Medical metrology

Modern healthcare relies to an ever increasing extent on quantitative measurements. Many of these measurements are made on blood and tissue samples in externally accredited medical testing laboratories where great care is exercised to control the quality of the measurements. However, a rapidly increasing number of (mostly physical) measurements are made in clinicians’ offices, patients’ homes, nursing homes, hospital wards, intensive care units and operating theatres where quality control is sometimes less than thorough or even non-existent. Diagnosis, treatment and follow up often depend strongly on these physical measurements, and it is important that the quality control is adequate and fit for purpose.

It is well known that medical errors are a major cause of morbidity and mortality, in both ambulatory (outpatient) settings and in hospitals. Measurement error, however, is very seldom considered as a possible factor contributing to medical errors. Metrologists know that when measurement systems are not properly maintained and calibrated, sooner or later the measurements become misleading.

We find it difficult to understand why a society that is prepared to pay good money to ensure that devices such as supermarket scales and fuel dispensers are regularly inspected and traceably calibrated is reluctant to require similar quality control of medical devices such as sphygmomanometers  (blood pressure monitors), spirometers (lung function testing devices) and tonometers (eye pressure measuring devices).

Links to selected studies we have published on metrological and related issues in medicine are provided below.
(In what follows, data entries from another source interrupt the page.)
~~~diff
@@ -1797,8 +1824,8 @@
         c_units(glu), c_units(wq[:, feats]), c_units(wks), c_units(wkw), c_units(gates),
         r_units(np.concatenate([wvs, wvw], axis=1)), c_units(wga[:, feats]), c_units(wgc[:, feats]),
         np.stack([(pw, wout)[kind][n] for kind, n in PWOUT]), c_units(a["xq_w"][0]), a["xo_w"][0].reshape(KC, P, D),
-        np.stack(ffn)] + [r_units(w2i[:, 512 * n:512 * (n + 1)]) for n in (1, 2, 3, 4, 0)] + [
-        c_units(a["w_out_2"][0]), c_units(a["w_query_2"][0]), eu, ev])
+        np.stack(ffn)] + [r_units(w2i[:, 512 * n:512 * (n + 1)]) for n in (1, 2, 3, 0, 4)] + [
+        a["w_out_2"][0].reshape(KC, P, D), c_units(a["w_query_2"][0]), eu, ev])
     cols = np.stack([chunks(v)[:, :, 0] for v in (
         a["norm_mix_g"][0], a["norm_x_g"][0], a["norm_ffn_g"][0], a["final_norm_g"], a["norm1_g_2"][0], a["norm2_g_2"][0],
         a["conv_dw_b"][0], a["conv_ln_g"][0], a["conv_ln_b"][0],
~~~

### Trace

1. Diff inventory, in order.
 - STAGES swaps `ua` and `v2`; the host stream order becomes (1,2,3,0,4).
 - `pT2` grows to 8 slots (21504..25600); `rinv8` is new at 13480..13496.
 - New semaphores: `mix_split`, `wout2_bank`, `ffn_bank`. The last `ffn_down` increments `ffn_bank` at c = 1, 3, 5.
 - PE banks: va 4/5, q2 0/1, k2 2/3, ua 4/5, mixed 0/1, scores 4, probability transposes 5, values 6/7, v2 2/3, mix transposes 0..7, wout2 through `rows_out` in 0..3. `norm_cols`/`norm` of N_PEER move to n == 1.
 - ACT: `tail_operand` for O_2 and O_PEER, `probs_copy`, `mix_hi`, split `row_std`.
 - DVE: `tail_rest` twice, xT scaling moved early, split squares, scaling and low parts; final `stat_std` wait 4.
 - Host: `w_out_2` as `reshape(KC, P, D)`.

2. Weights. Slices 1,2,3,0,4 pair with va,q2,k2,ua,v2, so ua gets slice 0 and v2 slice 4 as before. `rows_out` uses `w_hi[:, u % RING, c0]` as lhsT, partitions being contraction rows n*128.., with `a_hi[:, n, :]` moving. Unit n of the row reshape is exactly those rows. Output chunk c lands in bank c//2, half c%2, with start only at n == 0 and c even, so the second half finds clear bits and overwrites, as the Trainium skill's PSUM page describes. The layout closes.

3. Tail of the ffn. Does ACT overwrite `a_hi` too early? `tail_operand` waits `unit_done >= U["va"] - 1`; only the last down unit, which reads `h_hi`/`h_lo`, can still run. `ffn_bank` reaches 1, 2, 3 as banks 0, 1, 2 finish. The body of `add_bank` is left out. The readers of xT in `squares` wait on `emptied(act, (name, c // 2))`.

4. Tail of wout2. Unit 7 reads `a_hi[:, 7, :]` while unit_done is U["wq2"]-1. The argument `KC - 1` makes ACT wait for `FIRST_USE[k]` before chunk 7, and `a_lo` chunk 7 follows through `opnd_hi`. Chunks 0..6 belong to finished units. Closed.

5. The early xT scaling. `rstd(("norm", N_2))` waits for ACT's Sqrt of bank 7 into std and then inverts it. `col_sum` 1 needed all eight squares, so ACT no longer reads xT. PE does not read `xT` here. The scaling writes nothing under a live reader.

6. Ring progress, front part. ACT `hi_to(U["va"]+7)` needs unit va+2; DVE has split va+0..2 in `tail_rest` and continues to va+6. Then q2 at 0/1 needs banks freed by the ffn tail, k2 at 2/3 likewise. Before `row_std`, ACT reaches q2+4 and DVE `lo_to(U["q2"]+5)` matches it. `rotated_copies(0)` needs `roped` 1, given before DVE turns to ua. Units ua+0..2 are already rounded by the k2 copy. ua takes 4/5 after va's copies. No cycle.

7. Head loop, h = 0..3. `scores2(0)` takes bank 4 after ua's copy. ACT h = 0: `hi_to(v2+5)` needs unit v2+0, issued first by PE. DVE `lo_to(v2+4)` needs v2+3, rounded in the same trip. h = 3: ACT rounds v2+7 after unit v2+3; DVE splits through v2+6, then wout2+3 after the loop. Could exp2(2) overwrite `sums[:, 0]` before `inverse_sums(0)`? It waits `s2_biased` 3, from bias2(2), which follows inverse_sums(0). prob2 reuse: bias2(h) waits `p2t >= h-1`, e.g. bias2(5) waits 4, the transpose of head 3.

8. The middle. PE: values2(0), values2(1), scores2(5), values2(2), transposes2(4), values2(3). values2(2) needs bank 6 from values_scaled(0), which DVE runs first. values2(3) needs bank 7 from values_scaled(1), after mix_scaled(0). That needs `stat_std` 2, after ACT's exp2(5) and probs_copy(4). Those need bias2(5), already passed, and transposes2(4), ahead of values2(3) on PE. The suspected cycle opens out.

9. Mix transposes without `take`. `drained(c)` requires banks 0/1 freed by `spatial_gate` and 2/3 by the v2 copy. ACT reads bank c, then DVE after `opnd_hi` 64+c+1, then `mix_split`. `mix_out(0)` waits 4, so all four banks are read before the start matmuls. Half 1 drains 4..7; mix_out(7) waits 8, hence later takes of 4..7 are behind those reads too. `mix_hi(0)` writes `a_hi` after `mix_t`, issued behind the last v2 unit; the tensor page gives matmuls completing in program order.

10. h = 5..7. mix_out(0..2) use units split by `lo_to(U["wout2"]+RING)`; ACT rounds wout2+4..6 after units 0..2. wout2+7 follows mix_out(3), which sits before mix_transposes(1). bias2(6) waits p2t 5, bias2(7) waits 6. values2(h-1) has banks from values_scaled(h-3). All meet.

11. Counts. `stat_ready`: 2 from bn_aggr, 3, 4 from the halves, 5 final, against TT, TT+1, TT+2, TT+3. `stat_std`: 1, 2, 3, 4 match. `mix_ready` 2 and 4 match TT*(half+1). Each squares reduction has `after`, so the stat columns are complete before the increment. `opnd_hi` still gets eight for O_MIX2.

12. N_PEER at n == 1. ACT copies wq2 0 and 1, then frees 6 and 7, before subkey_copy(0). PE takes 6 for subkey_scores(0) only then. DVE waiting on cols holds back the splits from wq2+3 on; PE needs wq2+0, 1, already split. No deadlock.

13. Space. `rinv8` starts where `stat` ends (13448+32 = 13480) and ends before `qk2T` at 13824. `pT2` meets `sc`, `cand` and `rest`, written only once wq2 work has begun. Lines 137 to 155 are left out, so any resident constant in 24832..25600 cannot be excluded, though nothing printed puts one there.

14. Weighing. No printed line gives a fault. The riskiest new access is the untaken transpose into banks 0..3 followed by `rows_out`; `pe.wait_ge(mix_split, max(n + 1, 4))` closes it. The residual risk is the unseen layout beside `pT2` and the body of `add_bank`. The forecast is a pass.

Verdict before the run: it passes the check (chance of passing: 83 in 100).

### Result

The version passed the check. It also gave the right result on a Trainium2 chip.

A major objective of these studies is to demonstrate the sensitivity of medical decisions to errors in physical measurements, and hence provide evidence to motivate for good quality control.

Please contact us to request reprints of any of these articles.

Effects of systematic errors in blood pressure measurements on the diagnosis of hypertension
An mathematical study showing that if a clinician wishes to limit over- and under-detection of systolic hypertension to less than 20%, her sphygmomanometer should not systematically over- or under-read by more than 3 mm Hg. 

Lack of sphygmomanometer calibration causes over- and under-detection of hypertension – a computer simulation study.
A Monte Carlo simulation of the measurement of the blood pressure of all Australian adults using calibrated and uncalibrated sphygmomanometers, showing substantial over-and under-detection of hypertension when
sphygmomanometers are uncalibrated. Random variations in blood pressure were included in the simulations.

Sphygmomanometer calibration – why, how and how often?
A review of sphygmomanometer errors and recommendations regarding in-service maintenance and calibration of sphygmomanometers. Co-authored by a senior metrologist from the National Measurement Institute and a clinician from the Royal Australian College of General Practitioners.

Lax sphygmomanometer standard causes over- and under-detection of hypertension – a computer simulation study.
A Monte Carlo simulation of the measurement of the blood pressure of all Australian adults using sphygmomanometers that comply with present standards, and sphygmomanometers with systematic errors limited to ±1 mm Hg. Results show that systematic sphygmomanometer errors
permitted by the current standard are a preventable cause of clinically significant over- and under-detection of hypertension.

Can we trust automatic sphygmomanometer validations?
A review suggesting that automatic sphygmomanometers, now commonly used to detect, treat and monitor hypertension, should be validated in facilities accredited to ISO 17025 or a similar standard. At present, automatic sphygmomanometers can be validated by anyone against uncalibrated reference sphygmomanometers. 

The quest for accuracy of blood pressure measuring devices
This brief review of automatic sphygomanometer validation concludes that, to protect the public from the serious consequences of inaccurate BP measurements, the following steps are required: (1) regulatory requirement for mandatory independent validation of all BP measuring devices using a universal protocol; (2) accreditation of laboratories for the performance of BP device validations; (3) online evaluation of validation studies with detection of protocol violations prior to publication of results; and (4) establishment of an independent scientific forum for the listing of accurate BP measuring devices.

Potential effects of systematic errors in intraocular pressure measurements on screening for ocular hypertension
A mathematical study showing that systematic errors in measurements of intraocular pressure of ±1 mm Hg may cause an apparent increase in the prevalence of ocular hypertension of 58%, or 34% of individuals with ocular hypertension to be missed. Tonometers should be maintained and calibrated to control systematic errors in IOP to substantially less than ±1 mm Hg.

Review of medical metrology: Lack of quality control of physical medical measurements
A review of metrological quality control of a range of physical medical measurements, concluding that there is a clear, unmet need to lift the quality of physical medical measurements to the standards that pertain in science, industry and trade.